## ABOUT THIS EXERCISE
Report all lines below with the word "mean".
──────────
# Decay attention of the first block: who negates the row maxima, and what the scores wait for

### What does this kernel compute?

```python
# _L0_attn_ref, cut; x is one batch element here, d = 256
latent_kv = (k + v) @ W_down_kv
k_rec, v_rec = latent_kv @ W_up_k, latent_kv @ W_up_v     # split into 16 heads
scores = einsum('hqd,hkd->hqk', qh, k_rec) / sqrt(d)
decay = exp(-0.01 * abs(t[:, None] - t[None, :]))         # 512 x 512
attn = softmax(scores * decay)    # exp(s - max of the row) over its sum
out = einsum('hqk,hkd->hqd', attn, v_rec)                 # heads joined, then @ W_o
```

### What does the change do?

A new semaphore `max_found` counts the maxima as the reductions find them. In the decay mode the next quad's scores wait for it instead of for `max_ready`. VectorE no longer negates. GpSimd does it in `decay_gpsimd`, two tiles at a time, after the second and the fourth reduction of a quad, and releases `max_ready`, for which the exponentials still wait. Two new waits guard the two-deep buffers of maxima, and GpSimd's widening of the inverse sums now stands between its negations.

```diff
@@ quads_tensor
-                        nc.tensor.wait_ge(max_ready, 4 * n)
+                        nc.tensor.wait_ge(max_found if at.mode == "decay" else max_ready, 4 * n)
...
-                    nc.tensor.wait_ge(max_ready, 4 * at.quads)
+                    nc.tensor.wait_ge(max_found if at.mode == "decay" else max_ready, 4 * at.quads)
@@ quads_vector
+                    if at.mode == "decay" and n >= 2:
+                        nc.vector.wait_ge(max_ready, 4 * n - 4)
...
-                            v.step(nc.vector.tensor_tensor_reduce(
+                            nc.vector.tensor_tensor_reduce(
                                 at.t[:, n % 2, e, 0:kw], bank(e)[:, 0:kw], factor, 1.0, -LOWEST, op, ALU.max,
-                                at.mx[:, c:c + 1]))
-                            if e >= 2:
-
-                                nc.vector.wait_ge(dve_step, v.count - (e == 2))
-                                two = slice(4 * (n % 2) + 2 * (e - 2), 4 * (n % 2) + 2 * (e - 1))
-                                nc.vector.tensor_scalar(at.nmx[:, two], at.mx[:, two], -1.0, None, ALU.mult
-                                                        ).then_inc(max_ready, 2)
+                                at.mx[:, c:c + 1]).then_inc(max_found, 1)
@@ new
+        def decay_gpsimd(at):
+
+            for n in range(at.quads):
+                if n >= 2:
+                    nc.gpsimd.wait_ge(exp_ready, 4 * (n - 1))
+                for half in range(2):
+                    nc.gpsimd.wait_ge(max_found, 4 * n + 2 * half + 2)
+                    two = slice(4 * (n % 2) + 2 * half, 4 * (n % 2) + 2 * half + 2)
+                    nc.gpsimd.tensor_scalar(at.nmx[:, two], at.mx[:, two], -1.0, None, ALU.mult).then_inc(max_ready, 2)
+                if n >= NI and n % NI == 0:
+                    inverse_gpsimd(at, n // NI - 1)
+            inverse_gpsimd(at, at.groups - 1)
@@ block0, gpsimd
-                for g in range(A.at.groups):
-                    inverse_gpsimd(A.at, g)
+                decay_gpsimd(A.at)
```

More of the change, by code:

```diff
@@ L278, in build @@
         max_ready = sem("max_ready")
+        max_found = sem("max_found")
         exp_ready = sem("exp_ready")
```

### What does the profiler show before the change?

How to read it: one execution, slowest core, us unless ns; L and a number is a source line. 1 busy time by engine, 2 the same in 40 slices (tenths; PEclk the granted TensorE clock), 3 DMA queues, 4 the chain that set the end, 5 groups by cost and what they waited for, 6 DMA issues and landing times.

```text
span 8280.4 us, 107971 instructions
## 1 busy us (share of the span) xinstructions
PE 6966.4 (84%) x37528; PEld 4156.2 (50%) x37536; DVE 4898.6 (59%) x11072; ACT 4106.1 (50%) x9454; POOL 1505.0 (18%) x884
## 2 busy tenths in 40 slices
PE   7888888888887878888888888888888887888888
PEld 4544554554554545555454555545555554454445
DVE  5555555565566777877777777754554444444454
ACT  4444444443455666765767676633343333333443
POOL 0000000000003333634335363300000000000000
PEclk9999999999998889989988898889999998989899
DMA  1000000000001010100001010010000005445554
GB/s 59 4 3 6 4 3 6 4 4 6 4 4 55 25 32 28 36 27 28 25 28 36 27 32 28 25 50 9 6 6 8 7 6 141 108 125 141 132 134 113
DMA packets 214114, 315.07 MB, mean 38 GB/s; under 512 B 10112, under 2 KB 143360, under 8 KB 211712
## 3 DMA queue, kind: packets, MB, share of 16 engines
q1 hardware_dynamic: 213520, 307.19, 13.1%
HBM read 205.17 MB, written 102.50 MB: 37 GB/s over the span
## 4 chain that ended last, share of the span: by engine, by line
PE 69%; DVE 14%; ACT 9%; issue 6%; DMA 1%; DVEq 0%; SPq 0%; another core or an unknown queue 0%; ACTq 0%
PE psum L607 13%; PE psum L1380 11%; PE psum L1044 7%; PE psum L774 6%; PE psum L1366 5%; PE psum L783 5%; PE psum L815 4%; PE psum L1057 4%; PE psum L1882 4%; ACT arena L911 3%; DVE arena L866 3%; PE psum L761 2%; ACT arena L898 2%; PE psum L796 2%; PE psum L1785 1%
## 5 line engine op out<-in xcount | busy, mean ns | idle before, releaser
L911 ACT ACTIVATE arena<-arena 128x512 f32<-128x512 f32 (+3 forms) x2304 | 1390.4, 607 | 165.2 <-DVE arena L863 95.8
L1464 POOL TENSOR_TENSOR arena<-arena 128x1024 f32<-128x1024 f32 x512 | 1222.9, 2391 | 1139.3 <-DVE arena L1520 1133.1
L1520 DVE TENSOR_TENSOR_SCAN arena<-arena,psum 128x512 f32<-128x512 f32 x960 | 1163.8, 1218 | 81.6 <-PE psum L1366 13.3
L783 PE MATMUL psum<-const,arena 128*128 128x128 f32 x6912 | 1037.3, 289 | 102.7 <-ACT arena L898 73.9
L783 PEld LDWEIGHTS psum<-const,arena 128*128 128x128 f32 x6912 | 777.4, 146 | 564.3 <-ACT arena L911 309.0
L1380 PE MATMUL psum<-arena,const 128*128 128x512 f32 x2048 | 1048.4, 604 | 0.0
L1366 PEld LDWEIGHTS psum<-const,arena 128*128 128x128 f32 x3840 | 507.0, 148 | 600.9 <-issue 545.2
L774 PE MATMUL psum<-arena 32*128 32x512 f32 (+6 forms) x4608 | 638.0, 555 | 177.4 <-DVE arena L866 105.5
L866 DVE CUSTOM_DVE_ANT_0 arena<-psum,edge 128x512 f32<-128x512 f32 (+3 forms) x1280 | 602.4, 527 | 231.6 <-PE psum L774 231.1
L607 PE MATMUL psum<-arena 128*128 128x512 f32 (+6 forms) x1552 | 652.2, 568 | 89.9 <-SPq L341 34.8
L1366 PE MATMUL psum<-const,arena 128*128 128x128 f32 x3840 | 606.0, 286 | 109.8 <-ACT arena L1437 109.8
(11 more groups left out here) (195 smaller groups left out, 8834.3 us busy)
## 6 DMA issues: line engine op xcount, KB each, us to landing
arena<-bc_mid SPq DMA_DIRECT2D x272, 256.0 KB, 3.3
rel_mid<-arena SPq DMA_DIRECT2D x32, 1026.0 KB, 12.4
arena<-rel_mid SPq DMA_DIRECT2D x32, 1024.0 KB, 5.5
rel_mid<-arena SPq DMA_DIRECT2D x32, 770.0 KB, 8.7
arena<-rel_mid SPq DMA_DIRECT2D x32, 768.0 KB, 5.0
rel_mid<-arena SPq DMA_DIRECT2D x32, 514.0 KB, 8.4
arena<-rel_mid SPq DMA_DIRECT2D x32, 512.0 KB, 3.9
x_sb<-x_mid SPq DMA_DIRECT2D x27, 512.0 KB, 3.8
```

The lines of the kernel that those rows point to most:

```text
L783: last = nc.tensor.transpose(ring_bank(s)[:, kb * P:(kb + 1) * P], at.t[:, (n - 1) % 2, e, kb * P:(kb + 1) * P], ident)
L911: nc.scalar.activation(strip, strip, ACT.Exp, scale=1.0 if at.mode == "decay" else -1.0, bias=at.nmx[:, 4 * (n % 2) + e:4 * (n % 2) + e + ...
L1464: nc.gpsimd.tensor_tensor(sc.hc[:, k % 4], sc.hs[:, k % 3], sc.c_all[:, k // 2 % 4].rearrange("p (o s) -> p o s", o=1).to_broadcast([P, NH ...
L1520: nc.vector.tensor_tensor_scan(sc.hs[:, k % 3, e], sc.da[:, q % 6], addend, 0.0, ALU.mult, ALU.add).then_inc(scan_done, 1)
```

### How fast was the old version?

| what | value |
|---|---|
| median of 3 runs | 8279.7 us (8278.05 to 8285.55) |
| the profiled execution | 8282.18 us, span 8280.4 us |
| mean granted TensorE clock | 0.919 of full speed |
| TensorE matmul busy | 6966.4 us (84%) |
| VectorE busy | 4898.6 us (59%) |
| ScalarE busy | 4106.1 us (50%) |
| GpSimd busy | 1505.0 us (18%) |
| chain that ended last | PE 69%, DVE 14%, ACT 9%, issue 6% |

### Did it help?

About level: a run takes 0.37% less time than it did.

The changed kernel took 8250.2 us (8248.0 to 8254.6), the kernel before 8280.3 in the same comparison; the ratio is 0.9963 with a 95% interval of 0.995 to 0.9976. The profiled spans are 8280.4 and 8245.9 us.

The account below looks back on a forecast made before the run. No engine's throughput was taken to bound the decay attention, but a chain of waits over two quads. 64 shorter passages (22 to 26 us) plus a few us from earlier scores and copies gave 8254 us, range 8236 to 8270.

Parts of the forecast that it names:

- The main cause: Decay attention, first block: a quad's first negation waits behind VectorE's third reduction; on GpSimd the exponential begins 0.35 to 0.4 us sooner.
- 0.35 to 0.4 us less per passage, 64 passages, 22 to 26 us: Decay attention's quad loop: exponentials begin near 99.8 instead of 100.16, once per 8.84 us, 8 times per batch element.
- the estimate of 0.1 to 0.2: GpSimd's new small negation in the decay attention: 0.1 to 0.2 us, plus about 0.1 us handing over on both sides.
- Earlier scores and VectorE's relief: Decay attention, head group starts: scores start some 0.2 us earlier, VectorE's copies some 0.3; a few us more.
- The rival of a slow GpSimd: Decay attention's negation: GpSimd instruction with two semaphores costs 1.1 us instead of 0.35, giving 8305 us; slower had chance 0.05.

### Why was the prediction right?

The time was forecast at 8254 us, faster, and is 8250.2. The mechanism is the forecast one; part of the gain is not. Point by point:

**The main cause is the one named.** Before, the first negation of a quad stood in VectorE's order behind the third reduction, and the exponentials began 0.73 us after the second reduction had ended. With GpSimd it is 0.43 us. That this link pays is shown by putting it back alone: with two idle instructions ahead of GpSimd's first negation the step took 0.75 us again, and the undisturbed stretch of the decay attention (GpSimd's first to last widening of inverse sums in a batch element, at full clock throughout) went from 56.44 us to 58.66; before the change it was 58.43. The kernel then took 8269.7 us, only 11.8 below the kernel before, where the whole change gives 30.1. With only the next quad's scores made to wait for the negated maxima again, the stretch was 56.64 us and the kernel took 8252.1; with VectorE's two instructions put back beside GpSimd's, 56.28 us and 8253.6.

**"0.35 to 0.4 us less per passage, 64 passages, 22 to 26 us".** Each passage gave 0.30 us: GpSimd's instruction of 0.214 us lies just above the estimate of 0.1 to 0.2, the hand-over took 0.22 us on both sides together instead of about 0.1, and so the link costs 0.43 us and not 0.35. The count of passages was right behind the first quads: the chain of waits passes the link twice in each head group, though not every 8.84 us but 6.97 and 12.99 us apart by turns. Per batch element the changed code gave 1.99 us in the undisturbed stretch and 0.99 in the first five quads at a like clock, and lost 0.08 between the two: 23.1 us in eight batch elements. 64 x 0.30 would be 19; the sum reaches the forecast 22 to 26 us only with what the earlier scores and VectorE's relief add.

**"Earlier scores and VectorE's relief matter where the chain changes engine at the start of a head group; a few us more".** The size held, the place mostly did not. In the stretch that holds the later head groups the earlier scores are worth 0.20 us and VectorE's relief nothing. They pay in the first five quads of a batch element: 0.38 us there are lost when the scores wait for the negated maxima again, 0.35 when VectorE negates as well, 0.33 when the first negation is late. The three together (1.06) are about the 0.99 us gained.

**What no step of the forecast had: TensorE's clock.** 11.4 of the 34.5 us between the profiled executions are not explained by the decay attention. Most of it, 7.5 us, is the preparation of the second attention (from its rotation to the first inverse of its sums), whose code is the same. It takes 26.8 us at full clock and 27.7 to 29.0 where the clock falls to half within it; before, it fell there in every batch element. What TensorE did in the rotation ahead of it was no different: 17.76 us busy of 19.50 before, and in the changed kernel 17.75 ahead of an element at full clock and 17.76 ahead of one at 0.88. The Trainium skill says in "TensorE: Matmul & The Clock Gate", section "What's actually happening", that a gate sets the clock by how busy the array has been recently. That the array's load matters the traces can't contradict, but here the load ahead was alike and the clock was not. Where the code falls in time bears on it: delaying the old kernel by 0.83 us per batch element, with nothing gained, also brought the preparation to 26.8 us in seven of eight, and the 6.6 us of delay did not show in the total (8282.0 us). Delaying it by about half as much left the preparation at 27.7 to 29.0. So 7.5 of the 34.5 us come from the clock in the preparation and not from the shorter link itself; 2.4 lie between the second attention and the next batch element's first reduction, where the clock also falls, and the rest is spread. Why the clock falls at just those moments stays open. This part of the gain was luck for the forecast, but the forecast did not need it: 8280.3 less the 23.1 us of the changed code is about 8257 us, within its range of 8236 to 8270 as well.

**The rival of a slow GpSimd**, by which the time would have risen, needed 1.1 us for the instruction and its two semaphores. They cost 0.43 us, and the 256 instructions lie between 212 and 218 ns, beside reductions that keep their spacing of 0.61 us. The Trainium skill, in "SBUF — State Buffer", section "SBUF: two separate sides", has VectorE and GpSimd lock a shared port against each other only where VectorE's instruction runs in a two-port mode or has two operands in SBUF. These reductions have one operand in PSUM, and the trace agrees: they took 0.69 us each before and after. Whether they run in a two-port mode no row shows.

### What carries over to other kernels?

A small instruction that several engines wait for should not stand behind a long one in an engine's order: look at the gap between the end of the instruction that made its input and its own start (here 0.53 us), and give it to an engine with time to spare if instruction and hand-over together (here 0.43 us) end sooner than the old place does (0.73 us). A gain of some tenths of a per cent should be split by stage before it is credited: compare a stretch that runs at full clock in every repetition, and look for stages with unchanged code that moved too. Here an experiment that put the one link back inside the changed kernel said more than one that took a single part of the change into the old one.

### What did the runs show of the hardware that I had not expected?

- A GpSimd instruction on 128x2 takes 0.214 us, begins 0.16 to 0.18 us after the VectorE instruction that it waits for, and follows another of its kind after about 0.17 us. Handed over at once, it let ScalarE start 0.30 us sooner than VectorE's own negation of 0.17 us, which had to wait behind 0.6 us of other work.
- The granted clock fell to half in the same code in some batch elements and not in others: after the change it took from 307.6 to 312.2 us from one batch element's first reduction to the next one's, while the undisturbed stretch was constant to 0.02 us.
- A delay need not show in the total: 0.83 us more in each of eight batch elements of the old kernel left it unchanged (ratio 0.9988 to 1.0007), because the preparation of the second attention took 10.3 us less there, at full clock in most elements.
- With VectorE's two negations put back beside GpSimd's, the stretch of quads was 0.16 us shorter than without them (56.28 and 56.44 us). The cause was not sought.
──────────
## RESULT FOR THIS TASK
DMA packets 214114, 315.07 MB, mean 38 GB/s; under 512 B 10112, under 2 KB 143360, under 8 KB 211712
## 5 line engine op out<-in xcount | busy, mean ns | idle before, releaser
| mean granted TensorE clock | 0.919 of full speed |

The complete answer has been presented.